I like to think that I’m doing fairly well in life. I’m holding my own at a prestigious university, I keep myself in decent shape, I don’t get into too much trouble, and nobody seems to completely despise me (at least to my knowledge). Sure, I haven’t accomplished a ton in the real world, but I can take pride in the fact that I’m on the right track.
But then I see people younger than me accomplishing things more impressive than I’ll probably ever do in my lifetime, and I start feeling pretty damn inadequate. Anthony Davis, who is more than a month younger than I am, was the #1 overall pick in the 2012 NBA draft and won a gold medal last summer as part of the USA Olympic basketball team. Gabby Douglas won two gold medals at the 2012 London Olympics, despite being younger than my brother who just graduated high school. 17-year-old Nick D’Aloisio recently sold the app he developed, Summly, to Yahoo! for $30 million and a full-time job at the company. There’s a chance that I might be wealthy, famous and successful one day, but no matter how hard I work or how many breaks fall my way, it’s doubtful that I’ll ever get anywhere near the incredible heights that these precocious neophytes have already reached.
I recently experienced this feeling of despair while listening to two albums just released this month. Doris, the debut album from 19-year-old L.A. rapper Earl Sweatshirt, and British singer-songwriter King Krule’s debut 6 Feet Beneath the Moon, released on his 19th birthday, are both outstanding pieces of work. Earl and Krule have been justifiably hyped up over the past few years, Earl after his 2010 mixtape Earl and Krule after his singles as Zoo Kid and a self-titled EP in 2011, and both managed to exceed the high expectations on their first proper full-lengths.
On Doris, Earl shows off the prodigious rhyming ability that we’ve all come to expect from him, weaving syllables so intricately that simply typing out the lyrics couldn’t come close to doing his skills justice. But he also shows how much he’s grown personally since bursting onto the scene with Earl three years ago. Instead of just conjuring up brutally vivid tales of horror like he used to, Earl shows an emotional maturity in hitting on topics like dealing with his newfound notoriety, his estranged father (South African poet Keorapetse Kgositsile), and his troubles that led to him being sent to a retreat school for at-risk youth in Samoa.
His eloquent introspections on “Burgundy” (“Grandma’s passing / But I’m too busy tryna get this fuckin’ album cracking to see her / So I apologize in advance if anything should happen / And my priorities fucked up, I know it, I’m afraid I’m gonna blow it ”—a tribute to his recently-deceased grandmother, who lends her name to the album) and “Chum” (“It’s probably been twelve years since my father left, left me fatherless / And I used to say I hate him in dishonest jest”) give a deep look into Earl’s difficult struggles.
The production matches the serious tone, as the beats are gritty and mostly minimalistic.
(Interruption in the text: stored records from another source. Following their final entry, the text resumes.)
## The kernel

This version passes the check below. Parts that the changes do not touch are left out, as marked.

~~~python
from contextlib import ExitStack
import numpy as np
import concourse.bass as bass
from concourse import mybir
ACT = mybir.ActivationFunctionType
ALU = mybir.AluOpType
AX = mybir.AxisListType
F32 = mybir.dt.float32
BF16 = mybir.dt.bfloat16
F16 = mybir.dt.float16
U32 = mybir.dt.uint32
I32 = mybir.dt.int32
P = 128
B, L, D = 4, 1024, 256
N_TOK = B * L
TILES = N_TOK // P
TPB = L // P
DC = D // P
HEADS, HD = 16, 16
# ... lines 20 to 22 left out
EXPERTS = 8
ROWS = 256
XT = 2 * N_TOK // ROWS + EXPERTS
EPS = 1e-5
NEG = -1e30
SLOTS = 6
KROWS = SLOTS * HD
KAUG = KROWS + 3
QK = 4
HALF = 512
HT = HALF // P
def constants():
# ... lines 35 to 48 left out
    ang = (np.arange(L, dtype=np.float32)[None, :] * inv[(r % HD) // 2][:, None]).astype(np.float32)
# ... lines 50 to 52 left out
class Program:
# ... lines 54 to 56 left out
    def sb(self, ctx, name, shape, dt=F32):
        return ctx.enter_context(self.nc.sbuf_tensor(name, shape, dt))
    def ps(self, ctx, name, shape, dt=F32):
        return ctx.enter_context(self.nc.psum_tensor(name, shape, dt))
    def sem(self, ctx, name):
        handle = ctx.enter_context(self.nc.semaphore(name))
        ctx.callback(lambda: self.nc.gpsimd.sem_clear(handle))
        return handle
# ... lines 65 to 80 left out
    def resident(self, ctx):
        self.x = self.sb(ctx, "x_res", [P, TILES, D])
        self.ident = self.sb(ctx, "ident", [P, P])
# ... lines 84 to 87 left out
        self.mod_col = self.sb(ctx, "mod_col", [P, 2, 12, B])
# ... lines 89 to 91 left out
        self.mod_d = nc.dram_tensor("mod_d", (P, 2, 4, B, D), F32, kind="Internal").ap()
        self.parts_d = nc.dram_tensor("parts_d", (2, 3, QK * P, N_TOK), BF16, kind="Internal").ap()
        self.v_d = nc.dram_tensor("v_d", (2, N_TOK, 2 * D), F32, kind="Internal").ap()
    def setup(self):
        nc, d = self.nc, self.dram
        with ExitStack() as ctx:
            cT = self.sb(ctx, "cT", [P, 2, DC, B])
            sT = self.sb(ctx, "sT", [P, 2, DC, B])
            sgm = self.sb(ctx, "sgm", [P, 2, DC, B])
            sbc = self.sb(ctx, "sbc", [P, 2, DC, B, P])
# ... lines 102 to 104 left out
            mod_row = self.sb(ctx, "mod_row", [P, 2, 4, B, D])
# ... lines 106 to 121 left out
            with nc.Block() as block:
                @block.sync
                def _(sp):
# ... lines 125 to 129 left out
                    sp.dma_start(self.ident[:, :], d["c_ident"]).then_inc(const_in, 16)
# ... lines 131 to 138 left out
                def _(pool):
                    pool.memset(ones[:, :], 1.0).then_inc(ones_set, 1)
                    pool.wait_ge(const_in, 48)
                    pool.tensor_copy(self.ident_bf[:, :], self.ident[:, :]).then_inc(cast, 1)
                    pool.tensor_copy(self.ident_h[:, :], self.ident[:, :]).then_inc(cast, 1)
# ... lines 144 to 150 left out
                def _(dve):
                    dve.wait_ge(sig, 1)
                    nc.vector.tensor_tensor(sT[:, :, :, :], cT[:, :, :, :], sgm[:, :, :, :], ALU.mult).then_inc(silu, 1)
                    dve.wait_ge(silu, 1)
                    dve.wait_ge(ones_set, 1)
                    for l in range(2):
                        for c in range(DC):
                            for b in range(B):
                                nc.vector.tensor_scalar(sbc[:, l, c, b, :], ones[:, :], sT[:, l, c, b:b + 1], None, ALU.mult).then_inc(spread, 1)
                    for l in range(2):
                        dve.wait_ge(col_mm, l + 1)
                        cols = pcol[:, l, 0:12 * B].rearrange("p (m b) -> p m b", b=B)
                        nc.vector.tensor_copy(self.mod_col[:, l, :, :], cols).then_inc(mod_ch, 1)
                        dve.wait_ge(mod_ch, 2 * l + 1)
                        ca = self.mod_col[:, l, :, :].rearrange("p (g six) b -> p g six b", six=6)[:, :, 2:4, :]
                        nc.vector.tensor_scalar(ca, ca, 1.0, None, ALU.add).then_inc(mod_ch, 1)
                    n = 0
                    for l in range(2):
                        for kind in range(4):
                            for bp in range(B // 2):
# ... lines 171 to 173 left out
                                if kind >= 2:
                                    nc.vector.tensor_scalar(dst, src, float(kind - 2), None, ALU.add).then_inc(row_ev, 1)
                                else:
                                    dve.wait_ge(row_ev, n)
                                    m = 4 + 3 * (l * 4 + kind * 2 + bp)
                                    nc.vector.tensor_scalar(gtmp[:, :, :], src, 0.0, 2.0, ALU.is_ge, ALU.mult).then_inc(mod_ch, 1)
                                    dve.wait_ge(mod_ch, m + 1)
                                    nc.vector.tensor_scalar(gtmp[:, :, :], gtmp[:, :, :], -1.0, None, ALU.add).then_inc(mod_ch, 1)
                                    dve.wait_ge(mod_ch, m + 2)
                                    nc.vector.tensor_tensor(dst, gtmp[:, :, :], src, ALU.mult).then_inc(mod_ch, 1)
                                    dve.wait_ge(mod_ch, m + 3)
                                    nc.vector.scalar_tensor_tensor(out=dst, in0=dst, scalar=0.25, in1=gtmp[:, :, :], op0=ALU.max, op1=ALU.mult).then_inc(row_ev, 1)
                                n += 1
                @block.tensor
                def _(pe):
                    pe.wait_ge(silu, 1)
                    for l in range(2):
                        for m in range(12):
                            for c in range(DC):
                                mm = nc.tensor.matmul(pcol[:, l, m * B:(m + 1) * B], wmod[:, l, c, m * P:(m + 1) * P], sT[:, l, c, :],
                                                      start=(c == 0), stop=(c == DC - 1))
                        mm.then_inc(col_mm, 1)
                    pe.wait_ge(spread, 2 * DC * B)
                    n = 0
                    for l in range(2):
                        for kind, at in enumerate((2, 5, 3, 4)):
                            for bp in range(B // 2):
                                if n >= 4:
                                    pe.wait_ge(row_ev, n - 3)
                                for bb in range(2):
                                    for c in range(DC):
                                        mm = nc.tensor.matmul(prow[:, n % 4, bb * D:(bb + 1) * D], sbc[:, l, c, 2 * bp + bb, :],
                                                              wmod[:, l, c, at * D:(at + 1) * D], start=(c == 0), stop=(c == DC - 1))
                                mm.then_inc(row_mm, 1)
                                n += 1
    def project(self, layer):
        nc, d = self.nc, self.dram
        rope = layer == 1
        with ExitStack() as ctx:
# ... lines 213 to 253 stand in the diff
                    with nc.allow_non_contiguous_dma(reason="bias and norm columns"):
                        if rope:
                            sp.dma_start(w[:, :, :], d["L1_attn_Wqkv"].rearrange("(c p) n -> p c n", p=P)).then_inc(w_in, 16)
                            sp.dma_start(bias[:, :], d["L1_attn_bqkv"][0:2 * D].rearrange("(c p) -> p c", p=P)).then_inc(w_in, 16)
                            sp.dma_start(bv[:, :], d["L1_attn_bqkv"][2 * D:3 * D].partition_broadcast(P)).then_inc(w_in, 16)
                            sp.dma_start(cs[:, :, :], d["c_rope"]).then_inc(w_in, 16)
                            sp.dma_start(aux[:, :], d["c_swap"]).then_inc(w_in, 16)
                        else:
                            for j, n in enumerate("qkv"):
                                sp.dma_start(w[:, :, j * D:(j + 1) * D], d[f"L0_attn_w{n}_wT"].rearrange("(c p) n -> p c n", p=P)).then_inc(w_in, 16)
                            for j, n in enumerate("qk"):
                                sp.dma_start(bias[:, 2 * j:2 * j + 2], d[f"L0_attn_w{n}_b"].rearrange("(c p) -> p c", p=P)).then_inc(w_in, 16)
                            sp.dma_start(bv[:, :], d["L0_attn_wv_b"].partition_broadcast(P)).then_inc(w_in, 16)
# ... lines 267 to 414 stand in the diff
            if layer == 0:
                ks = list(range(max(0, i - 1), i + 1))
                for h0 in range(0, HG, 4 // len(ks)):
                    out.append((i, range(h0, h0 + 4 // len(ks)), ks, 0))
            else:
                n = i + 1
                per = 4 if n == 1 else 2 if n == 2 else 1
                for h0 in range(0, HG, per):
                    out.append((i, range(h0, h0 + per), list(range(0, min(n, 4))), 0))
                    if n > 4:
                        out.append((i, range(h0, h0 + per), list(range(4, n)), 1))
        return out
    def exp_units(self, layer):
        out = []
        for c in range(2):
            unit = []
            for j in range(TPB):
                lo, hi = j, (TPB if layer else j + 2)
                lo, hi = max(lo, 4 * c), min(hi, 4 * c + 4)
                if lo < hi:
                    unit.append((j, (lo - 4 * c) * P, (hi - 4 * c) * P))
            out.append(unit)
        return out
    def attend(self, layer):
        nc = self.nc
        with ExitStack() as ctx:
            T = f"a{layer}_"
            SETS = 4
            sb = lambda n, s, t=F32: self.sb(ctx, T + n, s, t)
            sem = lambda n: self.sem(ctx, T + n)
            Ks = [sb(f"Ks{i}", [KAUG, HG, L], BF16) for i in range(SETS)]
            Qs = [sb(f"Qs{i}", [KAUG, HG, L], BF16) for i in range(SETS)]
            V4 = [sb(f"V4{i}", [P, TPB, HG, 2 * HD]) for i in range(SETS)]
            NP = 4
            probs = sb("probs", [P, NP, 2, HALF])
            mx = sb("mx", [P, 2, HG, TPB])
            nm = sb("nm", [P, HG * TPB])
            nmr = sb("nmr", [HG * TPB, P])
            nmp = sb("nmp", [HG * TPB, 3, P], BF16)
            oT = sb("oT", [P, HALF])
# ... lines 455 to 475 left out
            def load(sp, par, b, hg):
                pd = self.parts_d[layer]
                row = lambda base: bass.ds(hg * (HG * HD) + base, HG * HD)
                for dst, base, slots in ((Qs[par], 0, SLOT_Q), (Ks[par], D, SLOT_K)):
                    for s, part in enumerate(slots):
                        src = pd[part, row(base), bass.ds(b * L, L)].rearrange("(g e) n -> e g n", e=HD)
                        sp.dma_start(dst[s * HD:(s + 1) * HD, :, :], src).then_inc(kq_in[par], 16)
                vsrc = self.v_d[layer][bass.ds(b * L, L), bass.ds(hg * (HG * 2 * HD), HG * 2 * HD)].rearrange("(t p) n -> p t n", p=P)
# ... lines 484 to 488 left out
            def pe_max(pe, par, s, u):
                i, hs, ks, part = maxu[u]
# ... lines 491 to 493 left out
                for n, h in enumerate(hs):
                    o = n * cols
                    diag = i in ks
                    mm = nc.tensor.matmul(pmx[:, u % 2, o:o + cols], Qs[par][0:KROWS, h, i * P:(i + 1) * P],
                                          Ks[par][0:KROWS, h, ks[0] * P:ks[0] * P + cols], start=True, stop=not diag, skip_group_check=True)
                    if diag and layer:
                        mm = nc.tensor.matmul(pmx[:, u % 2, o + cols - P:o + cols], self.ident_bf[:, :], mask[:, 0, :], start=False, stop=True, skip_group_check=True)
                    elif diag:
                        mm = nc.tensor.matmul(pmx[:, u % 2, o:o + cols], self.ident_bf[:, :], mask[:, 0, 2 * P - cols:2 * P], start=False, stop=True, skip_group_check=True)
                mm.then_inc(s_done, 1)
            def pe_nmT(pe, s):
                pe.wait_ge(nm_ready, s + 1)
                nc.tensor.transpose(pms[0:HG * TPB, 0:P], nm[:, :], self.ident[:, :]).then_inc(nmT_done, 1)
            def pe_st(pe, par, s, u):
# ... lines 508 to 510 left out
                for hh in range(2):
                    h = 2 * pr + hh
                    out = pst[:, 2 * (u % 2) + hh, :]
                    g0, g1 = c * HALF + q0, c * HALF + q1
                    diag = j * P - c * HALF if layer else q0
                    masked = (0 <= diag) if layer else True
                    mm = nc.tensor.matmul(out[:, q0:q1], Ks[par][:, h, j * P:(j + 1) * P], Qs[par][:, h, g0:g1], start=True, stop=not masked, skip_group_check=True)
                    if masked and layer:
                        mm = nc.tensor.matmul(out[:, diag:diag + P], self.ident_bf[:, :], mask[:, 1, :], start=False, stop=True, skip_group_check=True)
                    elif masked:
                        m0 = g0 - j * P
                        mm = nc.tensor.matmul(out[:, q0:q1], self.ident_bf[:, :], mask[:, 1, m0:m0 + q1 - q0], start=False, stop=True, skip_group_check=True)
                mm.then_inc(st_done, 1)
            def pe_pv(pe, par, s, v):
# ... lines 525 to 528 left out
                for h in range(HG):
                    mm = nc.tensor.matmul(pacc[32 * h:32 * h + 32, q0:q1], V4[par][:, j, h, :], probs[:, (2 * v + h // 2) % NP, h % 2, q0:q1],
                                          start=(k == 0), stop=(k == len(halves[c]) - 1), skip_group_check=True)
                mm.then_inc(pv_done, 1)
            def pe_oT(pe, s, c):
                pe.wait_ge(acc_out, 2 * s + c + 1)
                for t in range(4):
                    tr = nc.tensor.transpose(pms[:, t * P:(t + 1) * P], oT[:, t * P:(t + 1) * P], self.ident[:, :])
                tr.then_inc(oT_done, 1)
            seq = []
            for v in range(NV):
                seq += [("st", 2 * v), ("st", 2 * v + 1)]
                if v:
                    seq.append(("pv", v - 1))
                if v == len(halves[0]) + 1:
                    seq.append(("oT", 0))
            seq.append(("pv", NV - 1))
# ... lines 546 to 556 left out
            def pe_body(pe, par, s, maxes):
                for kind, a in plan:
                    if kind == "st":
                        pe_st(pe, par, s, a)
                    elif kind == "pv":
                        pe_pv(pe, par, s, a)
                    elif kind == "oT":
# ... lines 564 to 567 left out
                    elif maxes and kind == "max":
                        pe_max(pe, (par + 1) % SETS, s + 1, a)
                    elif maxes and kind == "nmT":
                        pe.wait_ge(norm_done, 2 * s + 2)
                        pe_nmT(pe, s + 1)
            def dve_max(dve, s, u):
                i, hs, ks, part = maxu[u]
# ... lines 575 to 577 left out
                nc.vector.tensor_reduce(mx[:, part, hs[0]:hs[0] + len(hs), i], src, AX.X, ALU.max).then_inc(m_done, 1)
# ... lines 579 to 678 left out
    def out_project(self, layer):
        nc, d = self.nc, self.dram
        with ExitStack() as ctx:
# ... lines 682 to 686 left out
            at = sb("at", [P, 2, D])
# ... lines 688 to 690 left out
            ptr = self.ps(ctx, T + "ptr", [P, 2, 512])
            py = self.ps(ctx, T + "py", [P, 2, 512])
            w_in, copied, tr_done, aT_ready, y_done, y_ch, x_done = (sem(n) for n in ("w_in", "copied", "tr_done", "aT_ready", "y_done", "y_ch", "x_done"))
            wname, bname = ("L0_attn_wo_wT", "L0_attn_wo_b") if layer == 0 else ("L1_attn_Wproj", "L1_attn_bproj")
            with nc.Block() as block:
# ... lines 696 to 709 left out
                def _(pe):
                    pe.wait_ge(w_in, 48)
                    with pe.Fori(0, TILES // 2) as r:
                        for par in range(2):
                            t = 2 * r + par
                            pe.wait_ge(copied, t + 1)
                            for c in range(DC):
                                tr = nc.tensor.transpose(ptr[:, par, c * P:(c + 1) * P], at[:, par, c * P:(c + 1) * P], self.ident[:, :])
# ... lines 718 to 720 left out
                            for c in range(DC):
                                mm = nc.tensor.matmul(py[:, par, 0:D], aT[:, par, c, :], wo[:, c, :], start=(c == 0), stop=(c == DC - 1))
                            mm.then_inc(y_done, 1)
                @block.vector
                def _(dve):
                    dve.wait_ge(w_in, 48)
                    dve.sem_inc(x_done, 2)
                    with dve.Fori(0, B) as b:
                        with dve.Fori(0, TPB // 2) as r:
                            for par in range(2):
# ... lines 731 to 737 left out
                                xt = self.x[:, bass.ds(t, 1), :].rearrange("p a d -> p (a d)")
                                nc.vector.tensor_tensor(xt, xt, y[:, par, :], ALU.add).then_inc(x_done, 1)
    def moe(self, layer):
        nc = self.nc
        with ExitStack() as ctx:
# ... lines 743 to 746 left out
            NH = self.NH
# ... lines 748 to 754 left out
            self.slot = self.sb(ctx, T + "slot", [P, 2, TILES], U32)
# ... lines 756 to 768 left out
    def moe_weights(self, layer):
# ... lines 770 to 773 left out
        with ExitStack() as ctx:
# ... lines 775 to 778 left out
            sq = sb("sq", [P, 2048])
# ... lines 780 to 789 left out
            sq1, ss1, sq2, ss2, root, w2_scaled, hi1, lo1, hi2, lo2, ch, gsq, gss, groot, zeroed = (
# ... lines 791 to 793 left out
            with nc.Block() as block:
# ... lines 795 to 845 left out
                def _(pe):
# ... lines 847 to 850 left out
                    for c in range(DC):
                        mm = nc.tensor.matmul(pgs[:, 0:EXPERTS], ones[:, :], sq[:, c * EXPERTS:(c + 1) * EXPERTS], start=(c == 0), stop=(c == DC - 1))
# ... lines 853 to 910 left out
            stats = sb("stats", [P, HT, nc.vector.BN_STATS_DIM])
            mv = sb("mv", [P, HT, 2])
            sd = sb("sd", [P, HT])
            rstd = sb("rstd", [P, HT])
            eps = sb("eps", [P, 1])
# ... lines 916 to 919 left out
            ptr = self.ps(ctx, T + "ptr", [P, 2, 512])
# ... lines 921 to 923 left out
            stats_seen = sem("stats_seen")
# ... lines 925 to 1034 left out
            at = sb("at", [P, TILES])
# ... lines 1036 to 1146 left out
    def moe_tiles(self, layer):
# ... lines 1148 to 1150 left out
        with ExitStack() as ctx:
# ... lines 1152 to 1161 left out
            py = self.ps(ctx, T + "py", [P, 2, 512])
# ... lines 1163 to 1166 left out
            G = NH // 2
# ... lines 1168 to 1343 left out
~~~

While Earl does a respectable job producing under the pseudonym Randomblackdude, some of the guest producers really lace this album up right. RZA smears some of that 36 Chambers-era Wu-Tang grime on “Molasses” while also chiming in with a great hook, Christian Rich’s beat for “Centurion” evokes a roller coaster twisting through a haunted house, and the Neptunes-produced “Burgundy” sounds like the depressed cousin of another of this summer’s outstanding Pharrell productions, 2 Chainz’ “Feds Watching”. There’s still some of that traditional Odd Future silliness and gore, but the album as a whole, lyrically and sonically, is very somber. Actually Earl sums it up best in his parting line; this album is the tale of someone “Young, black, and jaded, vision hazy strolling through the night,” and it absolutely sounds like it.
King Krule’s 6 Feet Beneath the Moon is also fairly gloomy. Throughout his young career, Krule has mostly written songs containing depressing subject matter (“Portrait in Black & Blue”, “Rock Bottom”, it’s obvious that these are sad songs) and his album stays in that familiar lane. Opening track “Easy Easy” paints a rosy picture of a man remaining optimistic despite some tough times, but over the course of the album, the protagonist descends deeper and deeper into darkness until ending up “Bathed in Grey”. Krule uses colors, most notably blue, throughout the album to help illustrate this painful fall. His love interest is “Baby Blue”, he talks about what “true blue love means”, and tells the girl “just stay with me, and bathe with me in blue”, but when their relationship crumbles, he says “But girl, I’m black and blue / So beaten down for you / Well I’m beaten down and blue”, and on the final song he confesses that his memories of her rekindle in his mind “the darkest shade of blue”.
The escalating desperation is also exquisitely portrayed. “A Lizard State” shows the discouraged lover’s mind racing furiously, with love and hate conflicting, profanities being spontaneously strewn as he tries to figure out what the hell is going on in the relationship. Later, on “Neptune Estate”, he’s rejected and begging for another chance, pleading with her again and again, “Can’t you bear just one more night?” But, like most desperate attempts to win back an old lover, it fails miserably. This album tells a truly heart-wrenching story, and if a hazy Earl was strolling through the night, he might have walked right past King Krule sitting out on a porch, lamenting his lost love under the moonlight.
Neither Doris nor 6 Feet Beneath the Moon contain any feel-good jams like a typical summer release—they may even leave you feeling pretty grim—but these are both superb albums rich with potent material. So while Earl Sweatshirt establishes himself as one of the best young rappers and King Krule almost singlehandedly keeps playing guitar relevant, I’ll just sit here with my headphones in and Cheez-Its close by and tell you to start appreciating two of the future faces of music, because lord knows they’re already doing better things than most of us ever will.